As I come to the end of my plastic bottle, I find myself thrown back into the moisturizer dating pool after assuming I’d be happily, thoughtlessly married for life. What do you think? Should I try to replicate what I had before? Or taking into account that my skin and I are different now from when I was in my early thirties, should I look for something different…maybe even better?
The job I was leaning on for financial stability.

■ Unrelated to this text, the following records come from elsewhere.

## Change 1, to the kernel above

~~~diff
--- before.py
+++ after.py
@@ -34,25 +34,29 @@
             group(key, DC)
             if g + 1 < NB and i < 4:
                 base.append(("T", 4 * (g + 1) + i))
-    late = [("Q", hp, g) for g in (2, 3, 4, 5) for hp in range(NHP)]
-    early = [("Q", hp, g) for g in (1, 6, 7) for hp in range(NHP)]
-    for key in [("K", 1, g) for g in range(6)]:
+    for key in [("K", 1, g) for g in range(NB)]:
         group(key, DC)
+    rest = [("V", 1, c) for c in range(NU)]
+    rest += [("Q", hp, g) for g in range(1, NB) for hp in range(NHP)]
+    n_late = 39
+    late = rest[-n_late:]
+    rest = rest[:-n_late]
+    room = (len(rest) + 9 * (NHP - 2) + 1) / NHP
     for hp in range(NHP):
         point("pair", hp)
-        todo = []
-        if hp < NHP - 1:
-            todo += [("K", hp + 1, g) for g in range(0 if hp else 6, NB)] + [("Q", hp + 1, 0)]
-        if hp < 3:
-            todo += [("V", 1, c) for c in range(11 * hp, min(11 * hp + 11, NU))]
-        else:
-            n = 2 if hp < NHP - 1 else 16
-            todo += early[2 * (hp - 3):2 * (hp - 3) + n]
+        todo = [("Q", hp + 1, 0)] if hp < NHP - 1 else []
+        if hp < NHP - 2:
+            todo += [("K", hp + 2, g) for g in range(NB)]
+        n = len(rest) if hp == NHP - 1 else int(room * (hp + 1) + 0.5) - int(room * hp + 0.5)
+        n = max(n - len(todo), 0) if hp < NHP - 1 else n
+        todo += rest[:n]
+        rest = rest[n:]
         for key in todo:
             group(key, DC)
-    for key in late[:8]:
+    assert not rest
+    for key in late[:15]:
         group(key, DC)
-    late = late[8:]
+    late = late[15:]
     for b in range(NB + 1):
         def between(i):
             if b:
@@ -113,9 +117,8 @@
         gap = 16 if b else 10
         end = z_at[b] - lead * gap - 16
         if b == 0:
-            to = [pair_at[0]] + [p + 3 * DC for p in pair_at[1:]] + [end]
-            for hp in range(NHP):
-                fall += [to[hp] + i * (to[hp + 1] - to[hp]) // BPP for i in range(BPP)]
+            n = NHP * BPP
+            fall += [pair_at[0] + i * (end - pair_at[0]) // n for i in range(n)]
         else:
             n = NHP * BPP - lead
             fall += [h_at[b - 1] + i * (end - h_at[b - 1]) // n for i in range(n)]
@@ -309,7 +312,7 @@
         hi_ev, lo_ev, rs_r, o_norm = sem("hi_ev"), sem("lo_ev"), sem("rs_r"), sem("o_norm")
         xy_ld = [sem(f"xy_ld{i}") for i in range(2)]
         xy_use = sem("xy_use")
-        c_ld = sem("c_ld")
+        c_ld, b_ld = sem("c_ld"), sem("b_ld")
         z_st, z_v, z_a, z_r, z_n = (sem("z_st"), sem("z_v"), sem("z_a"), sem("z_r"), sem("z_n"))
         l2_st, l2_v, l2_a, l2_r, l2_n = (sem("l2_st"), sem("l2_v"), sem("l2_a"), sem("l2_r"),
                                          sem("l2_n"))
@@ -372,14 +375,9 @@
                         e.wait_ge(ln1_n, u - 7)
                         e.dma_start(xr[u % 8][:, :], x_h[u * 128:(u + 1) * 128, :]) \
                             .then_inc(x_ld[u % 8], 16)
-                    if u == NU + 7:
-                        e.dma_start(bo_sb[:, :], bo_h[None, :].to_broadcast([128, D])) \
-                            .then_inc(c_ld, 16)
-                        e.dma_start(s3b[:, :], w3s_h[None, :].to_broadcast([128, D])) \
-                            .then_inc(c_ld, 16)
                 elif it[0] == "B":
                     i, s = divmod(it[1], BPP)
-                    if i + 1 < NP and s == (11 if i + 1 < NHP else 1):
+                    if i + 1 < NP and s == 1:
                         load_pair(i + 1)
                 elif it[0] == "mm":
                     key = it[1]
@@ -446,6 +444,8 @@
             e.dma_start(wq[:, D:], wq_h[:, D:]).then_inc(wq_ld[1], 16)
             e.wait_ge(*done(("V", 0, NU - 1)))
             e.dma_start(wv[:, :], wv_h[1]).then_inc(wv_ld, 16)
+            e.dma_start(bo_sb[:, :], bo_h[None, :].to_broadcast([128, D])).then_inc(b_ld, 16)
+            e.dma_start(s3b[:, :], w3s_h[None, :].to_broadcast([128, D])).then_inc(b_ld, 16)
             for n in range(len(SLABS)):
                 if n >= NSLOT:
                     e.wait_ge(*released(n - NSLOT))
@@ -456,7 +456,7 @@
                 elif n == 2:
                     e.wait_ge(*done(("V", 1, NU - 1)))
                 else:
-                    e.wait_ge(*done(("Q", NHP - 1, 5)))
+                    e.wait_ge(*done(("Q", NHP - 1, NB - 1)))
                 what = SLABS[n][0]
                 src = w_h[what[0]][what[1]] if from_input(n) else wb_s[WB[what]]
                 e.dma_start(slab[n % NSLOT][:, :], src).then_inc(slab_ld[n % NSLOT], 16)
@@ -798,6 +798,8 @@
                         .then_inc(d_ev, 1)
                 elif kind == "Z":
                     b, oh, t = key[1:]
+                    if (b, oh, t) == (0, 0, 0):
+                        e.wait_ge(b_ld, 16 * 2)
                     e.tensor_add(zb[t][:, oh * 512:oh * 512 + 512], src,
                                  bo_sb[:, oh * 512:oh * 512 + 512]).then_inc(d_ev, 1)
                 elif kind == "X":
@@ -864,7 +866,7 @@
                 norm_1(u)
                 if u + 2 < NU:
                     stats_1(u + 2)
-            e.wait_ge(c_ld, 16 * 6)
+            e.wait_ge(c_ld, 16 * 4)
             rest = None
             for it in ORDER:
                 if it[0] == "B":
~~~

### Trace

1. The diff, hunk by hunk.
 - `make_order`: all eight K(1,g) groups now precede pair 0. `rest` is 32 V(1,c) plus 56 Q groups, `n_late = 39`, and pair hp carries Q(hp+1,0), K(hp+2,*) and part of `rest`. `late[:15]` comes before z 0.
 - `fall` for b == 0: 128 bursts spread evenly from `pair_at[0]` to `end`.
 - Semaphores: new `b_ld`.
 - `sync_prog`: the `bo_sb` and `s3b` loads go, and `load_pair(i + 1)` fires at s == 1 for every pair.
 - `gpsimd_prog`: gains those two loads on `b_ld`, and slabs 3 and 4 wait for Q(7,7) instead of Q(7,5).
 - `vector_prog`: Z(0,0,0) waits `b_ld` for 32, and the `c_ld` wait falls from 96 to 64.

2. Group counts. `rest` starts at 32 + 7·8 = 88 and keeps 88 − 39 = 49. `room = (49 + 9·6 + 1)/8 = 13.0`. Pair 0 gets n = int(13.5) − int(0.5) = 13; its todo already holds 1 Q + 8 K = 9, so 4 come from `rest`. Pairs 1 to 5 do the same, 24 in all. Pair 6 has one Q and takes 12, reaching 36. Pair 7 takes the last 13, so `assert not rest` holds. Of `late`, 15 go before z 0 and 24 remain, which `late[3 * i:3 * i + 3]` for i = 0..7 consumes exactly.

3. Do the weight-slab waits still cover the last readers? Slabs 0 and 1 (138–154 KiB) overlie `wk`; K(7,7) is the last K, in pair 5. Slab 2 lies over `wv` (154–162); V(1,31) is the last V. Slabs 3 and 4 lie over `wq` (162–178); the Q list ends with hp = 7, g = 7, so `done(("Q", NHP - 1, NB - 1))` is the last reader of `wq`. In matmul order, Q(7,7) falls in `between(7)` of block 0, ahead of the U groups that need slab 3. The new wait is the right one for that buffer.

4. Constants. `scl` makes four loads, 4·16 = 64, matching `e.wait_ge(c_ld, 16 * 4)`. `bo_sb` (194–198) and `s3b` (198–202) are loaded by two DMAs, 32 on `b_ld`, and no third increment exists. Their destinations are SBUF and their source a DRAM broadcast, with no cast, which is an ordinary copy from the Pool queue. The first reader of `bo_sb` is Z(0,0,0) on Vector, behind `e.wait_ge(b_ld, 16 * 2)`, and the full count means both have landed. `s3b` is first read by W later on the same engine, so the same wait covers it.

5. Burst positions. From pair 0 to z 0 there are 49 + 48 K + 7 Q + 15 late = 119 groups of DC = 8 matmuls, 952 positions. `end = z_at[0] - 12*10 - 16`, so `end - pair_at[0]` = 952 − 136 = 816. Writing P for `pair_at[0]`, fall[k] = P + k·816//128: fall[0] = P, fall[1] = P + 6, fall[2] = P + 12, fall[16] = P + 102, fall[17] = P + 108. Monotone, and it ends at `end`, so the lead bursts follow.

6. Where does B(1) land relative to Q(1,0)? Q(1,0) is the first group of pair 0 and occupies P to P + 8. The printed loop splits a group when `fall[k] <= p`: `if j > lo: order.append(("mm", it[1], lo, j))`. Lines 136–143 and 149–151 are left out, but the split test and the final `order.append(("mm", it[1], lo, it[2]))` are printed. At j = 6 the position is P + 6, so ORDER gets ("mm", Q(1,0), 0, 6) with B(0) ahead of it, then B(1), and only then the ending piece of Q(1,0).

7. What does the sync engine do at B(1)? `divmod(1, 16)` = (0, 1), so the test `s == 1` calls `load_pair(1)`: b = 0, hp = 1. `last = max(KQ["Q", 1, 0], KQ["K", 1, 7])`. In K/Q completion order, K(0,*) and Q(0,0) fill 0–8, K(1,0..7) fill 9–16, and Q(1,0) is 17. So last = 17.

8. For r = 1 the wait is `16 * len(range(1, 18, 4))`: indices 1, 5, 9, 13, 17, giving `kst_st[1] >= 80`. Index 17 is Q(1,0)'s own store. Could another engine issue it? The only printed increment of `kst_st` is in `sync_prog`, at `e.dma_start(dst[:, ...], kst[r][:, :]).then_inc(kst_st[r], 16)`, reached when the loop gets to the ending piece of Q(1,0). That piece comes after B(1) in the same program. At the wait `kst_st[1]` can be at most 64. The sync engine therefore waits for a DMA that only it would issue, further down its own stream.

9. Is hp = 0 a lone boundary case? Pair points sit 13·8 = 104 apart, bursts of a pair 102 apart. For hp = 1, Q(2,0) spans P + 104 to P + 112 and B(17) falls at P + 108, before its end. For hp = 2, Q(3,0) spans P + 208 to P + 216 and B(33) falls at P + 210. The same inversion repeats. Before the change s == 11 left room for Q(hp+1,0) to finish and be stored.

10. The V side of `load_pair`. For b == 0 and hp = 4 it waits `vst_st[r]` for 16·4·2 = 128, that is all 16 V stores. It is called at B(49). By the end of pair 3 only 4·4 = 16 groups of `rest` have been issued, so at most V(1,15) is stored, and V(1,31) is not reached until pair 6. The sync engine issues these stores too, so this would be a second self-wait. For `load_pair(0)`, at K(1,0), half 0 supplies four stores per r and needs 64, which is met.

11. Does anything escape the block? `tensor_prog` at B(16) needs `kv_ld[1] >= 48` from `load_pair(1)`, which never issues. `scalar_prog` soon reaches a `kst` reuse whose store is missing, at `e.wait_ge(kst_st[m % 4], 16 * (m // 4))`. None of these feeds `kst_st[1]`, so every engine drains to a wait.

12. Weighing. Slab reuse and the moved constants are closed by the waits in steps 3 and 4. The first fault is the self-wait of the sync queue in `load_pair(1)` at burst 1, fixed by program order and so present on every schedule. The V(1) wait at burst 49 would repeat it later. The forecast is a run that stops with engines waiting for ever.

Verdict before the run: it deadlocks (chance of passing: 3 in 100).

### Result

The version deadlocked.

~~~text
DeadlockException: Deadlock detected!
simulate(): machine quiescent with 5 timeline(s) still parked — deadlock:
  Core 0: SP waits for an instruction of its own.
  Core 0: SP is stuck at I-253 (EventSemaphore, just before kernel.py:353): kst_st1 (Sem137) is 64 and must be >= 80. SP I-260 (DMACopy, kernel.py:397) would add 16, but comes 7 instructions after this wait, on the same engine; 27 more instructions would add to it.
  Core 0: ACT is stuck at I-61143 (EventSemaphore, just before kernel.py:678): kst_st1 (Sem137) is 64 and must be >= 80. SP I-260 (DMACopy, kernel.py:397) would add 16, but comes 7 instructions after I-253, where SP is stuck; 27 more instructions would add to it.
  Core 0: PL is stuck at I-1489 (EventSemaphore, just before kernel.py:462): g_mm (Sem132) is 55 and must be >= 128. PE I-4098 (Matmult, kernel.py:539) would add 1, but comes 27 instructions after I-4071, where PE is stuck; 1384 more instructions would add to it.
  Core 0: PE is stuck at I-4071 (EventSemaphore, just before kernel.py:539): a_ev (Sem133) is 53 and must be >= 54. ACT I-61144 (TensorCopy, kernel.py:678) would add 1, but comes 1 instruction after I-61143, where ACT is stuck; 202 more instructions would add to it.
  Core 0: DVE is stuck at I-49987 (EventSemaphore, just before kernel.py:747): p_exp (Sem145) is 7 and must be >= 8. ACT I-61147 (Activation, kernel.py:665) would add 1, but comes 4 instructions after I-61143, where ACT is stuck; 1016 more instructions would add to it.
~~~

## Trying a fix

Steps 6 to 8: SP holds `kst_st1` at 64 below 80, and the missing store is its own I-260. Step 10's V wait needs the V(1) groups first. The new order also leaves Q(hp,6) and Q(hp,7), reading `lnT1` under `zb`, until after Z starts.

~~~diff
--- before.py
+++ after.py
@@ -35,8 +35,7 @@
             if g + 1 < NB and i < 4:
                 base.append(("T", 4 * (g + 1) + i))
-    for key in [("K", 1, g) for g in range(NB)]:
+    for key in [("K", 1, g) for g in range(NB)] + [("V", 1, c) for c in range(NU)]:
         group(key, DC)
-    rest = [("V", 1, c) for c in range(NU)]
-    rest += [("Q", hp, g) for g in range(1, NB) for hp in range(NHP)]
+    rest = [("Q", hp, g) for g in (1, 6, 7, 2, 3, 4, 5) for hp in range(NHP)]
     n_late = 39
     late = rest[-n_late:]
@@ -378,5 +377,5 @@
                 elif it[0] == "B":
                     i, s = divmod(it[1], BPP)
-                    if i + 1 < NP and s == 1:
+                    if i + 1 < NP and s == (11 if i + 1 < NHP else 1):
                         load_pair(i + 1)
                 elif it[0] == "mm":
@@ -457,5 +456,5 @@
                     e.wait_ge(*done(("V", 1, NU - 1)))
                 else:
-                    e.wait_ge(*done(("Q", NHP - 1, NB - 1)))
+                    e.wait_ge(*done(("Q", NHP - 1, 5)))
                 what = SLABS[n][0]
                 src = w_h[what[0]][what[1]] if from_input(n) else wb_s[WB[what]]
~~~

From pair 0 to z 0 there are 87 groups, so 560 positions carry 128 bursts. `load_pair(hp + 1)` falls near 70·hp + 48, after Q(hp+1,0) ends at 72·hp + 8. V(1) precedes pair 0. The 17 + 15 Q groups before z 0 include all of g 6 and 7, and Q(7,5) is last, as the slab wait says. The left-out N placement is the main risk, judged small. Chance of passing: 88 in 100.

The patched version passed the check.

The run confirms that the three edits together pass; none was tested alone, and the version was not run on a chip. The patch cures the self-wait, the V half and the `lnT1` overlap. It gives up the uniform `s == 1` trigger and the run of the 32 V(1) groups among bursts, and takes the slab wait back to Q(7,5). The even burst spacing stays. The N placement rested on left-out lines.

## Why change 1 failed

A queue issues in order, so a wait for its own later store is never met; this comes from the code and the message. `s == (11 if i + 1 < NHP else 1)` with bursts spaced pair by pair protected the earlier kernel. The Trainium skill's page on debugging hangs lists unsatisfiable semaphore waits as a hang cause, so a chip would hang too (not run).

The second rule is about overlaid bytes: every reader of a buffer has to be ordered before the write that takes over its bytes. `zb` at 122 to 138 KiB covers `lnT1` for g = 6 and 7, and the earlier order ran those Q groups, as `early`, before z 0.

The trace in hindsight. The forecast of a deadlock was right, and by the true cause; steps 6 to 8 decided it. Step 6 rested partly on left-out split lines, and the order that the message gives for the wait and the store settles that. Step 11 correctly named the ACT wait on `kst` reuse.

I’ve been “perma-lancing” for a large company, producing internal events, and thought I’d found an ideal life balance: I could spend half of the year doing production work that paid well enough to subsidize spending the other half of the year working on creative projects that pay poorly. That is, until the company decided to move a large portion of their events work in-house, decreasing their use of their entire stable of free-lancers (including me) by about four months next year.
What will that mean? Definitely some bobbing-and-weaving, using more muscles and cardio than I’d planned. And deciding whether to look for something that has worked before or cast about for something different.
At meditation camp, our teacher, Goenka, liked to pepper the Pali word “Anicca” liberally through his lectures. It refers to the Buddhist concept that everything is changing all the time.
Nothing is permanent. Not jobs or face creams or yoga studios.
But something always comes next.
Here’s hoping that all the changing things in your life are working out!
(P.S. Here’s a link to a little video I made about my yoga studio back in summer. Even then, I could see the end coming.)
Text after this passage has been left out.